O Senergy Force já está comercialmente disponível? Já foi implementado em algum edifício? A solução já foi lançada comercialmente e foi testada no edifício do Centro Português de Sustentabilidade, em Viseu. Este foi o primeiro protótipo em escala real, que está a funcionar desde 2016 – nessa altura com uma autonomia de cerca de 88% e agora perto dos 98%. Mas na altura não era uma solução que fosse comercializável, só já estava validada em termos técnicos; em termos de rentabilidade era muito boa, mas enquanto solução não estava pronta para ser vendida. A solução que estamos a comercializar está pronta para o mercado; neste momento estou a assistir na construção da primeira casa projetada especificamente para integrar esta fachada energética.
Esta solução pode ser implementada em edifícios de qualquer dimensão, ou existe um espetro de dimensões no qual é mais eficiente? Como é modelar, pode ser implementada em qualquer tipo de edifício. Pode ser necessário separar o sistema por zonas, mas a solução está preparada para trabalhar em qualquer tipo de edifício. A área ideal depende muito da região; a métrica que usamos em Portugal varia entre os 10% e 20% da área habitada. Ou seja, se tivemos uma casa de 200 metros quadrados, vamos precisar de entre 20 e 40 metros quadrados de fachada para obter 90% de autonomia.
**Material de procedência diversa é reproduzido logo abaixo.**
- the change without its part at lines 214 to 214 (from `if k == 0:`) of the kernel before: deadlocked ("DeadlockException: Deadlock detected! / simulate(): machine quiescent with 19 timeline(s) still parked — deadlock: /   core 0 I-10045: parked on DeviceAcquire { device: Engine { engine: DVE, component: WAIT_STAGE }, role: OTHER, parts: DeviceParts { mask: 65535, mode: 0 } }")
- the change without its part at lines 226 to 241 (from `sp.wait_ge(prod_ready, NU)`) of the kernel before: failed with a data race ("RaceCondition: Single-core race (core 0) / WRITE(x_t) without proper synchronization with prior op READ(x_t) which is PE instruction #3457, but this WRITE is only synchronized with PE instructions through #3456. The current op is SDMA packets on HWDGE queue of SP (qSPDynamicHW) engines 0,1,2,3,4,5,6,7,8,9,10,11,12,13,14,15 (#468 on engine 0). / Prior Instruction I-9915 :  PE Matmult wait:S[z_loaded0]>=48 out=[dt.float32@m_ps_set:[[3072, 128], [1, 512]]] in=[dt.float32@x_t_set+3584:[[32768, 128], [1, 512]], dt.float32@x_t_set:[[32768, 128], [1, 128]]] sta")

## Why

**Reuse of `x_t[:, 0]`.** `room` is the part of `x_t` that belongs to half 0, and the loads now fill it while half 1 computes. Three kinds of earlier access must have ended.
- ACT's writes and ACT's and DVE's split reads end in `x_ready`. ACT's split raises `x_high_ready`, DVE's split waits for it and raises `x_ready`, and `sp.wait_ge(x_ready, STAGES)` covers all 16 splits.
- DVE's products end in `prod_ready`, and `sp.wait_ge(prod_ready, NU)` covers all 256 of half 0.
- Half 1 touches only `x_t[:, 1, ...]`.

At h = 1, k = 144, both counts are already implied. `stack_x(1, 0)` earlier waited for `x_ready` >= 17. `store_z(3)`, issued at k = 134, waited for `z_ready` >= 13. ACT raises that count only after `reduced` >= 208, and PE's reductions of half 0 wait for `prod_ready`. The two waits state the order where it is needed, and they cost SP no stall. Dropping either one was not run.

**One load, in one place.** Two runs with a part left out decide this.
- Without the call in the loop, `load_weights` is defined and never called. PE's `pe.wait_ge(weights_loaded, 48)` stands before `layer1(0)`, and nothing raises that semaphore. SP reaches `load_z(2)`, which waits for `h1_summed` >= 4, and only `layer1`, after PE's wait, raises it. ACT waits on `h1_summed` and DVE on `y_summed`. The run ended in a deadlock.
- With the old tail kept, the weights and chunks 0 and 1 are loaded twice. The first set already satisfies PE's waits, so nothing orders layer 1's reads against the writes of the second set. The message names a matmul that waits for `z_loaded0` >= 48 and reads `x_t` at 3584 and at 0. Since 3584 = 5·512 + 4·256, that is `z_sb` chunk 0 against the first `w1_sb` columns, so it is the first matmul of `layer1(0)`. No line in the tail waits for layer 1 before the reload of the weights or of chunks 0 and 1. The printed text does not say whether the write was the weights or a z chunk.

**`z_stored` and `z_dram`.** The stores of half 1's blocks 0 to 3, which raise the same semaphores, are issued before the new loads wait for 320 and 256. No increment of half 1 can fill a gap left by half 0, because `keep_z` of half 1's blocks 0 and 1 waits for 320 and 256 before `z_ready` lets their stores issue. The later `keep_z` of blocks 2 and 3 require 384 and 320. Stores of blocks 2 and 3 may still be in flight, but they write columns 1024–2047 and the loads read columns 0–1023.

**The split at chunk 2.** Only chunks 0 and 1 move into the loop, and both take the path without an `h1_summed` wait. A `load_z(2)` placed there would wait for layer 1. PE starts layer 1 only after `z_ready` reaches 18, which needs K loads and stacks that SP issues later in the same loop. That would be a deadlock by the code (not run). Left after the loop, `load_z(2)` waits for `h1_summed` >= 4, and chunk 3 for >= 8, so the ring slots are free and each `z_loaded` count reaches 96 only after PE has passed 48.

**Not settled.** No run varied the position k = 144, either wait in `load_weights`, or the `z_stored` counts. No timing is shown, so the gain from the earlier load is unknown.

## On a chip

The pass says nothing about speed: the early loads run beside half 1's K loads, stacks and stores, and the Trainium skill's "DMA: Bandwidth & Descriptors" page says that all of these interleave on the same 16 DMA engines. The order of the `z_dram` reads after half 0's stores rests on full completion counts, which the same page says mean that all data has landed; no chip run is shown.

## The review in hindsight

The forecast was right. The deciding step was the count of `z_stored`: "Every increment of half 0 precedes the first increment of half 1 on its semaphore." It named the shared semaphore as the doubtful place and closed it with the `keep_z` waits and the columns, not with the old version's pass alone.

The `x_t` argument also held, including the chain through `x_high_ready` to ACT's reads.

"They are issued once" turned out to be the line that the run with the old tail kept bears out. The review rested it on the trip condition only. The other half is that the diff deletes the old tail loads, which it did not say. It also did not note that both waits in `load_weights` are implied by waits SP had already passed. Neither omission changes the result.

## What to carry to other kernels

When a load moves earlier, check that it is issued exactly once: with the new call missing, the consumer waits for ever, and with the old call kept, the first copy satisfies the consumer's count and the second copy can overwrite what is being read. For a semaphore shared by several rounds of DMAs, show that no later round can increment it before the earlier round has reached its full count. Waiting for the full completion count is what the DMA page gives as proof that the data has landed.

Para além da poupança que traz aos proprietários, que outras mais-valias é que o Senergy Force poderá trazer em termos de sustentabilidade? As casas e edifícios correspondem a 40% de todo do consumo energético; curiosamente, é também a área com a pior gestão deste consumo. Ou seja, enquanto em alguns casos a eficiência é muito alta, do lado das casas isto não se verifica e, como são em muitos casos pequenas e isoladas, as instalações não são tão eficientemente geridas. Destes 40%, cerca de 85% corresponde a energia térmica, e destes 85% conseguimos uma poupança de aproximadamente 90%. Se equipássemos todas as casa na Europa com este sistema, conseguiríamos o dobro dos objetivos estabelecidos no acordo de Kioto.